Wet Dreams – Cartbridge Belt 7″ Vinyl (17.03.2018)

(Black Pop Records)
Sebastian Ulstad Olsen, einigen vielleicht bekannt durch sein Wirken bei der norwegischen Garagerockkapelle Death by Unga Bunga geht mit den Wet Dreams ( bitte nicht verwechseln mit der gleichnamigen Idiotentruppe aus der Schweiz!) noch einen Schritt weiter Richtung Punkrock und landet am Ende doch wieder da, wo er vorher war. Gewiss, ein wenig flotter – doch er kann nicht raus aus seiner Haut der Mann…Auch wenn bei allen 3 Tracks losgeknüppelt wird, als gäbe es kein morgen, steht immer noch der Fuzzbeat im Vordergrund wie vor 50 Jahren…In „I can fly“ dem über 4 minütigen Opener auf der A-Seite gibt es dann neben dem 1-Akkordigen Grundgroove dann noch psychedelisch-blubbernde Gitarrenexperimente, im Titeltrack „Cartridge belt“ ein wunderbares Credo zum Umgang mit unangenehmen Lebenssituationen und mit „wizzard staffing“ etwas, was mich subtil an die Sid Vicious Version von „something else“ erinnert…Gewissermaßen ist es also zumindest für mich tatsächlich sowas wie ein „wet dream“: die Fusion von Punk und Garagenpunk der 6ts…..nicht die Stooges aber nahe dran….2……….Kai

Lombego Surfers – Heading out CD (17.03.2018)

(Flight 13)
Neues 12. Album des Schweizer Trios und wie fast alle Alben zuvor wieder auf Flight 13. Mein letztes Album „Pagan Thrills“ ist aus 2007 und läuft immer noch hin und wieder seine Runden im CD Player. Ich mag die Band, einfach – cooler Sound wenn man mal kein Bock auf Hardcore, Punk oder Oi! hat. Mit Gitarre, Bass und Schlagzeug bewaffnet spielt man ne verdammt furiose Mischung aus Surf, Garage, Trash, Lo-fi und ganz viel Proto Punk.

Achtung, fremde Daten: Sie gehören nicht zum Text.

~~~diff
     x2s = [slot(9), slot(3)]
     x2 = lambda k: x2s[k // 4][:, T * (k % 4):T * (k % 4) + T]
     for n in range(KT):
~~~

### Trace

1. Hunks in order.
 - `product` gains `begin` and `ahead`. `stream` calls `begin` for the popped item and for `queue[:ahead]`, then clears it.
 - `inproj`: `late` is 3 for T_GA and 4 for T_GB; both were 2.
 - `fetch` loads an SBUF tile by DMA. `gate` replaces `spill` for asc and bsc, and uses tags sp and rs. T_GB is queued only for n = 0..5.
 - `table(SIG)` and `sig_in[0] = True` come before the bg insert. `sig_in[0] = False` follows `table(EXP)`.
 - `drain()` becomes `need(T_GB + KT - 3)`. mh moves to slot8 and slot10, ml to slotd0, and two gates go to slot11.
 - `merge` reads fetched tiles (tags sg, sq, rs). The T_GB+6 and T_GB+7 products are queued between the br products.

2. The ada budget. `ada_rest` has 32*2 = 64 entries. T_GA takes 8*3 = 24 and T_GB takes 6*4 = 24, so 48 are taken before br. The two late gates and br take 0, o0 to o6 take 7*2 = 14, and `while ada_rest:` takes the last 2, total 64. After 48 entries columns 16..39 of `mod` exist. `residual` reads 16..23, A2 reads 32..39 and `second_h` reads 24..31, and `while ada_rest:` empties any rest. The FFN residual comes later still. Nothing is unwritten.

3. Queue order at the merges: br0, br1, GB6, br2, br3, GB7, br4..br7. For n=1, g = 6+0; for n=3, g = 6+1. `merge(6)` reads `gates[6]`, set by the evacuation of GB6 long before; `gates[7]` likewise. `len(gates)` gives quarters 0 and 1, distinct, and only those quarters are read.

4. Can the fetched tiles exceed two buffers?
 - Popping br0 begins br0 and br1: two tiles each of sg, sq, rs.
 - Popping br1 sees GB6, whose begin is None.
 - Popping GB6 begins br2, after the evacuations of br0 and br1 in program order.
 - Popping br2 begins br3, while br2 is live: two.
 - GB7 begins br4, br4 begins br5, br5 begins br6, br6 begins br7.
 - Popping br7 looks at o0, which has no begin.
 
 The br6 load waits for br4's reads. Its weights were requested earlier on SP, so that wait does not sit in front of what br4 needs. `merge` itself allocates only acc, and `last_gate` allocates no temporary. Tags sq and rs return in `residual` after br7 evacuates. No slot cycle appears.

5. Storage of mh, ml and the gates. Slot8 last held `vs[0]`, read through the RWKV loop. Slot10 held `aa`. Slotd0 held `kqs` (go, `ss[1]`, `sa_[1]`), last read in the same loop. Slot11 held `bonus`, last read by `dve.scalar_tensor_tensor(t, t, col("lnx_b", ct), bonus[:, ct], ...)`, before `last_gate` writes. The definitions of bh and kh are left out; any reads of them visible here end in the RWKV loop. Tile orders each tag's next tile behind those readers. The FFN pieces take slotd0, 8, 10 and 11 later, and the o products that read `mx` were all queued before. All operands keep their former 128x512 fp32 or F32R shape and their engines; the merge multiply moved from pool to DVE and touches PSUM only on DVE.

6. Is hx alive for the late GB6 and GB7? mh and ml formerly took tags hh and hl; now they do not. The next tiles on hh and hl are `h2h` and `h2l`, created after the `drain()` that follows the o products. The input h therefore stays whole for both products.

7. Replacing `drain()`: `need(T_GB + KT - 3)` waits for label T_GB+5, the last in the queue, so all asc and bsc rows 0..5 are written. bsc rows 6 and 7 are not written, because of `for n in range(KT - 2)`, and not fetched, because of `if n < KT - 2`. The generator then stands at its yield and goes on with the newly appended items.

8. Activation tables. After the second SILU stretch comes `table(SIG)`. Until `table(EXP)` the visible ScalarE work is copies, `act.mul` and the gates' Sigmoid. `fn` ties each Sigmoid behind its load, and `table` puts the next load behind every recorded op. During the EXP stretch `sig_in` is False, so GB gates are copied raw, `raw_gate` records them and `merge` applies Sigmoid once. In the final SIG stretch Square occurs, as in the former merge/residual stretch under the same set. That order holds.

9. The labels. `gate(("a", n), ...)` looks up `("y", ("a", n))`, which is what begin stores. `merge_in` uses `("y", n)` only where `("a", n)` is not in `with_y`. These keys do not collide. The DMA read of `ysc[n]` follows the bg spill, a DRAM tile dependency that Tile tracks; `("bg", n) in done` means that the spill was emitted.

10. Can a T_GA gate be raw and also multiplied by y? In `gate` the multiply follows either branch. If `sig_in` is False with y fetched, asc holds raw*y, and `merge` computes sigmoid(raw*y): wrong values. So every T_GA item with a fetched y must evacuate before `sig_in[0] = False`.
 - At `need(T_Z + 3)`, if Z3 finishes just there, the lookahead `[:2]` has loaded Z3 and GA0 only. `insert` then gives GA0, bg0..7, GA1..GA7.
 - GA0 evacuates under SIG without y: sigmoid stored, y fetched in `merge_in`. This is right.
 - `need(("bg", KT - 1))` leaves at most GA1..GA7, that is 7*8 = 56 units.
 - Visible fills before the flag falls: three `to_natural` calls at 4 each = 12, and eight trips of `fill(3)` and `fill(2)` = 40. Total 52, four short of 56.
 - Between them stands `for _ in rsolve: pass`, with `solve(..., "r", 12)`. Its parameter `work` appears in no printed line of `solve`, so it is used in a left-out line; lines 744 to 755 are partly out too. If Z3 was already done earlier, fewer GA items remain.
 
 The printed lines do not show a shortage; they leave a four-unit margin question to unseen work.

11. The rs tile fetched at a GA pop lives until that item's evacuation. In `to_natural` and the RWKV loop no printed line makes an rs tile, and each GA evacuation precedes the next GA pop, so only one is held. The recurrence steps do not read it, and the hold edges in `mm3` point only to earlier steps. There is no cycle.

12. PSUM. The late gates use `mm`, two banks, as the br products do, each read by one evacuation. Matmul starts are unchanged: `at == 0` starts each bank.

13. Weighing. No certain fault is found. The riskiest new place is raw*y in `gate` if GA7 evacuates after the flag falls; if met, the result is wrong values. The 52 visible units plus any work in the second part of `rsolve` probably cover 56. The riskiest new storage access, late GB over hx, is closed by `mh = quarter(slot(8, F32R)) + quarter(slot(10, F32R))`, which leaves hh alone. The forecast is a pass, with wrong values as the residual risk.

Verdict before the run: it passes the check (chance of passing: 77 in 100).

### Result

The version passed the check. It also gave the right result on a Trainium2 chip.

Die Herren wissen nach 30 Jahren wie man all diese Einflüsse zu dem Sound der Lombego Surfers verarbeitet und damit sein Publikum auf Platte, als auch Live begeistert. Um ein gutes Album rauszubringen bedarf es nicht immer viel Schnickschnack, eine gute Produktion und leidenschaftliche Songs die einen Fesseln. Wrong Side Of The Tracks und Long Road sind meine beiden Anspieltipps unter den 12 Songs. Wenn ich mir das aktuelle Cover und die Älteren so anschauen, fällt mir spontan Voodoo Tiki Surf Garage Punk ein. -nasty-

Mean Jeans – Jingles Collection CD (15.03.2018)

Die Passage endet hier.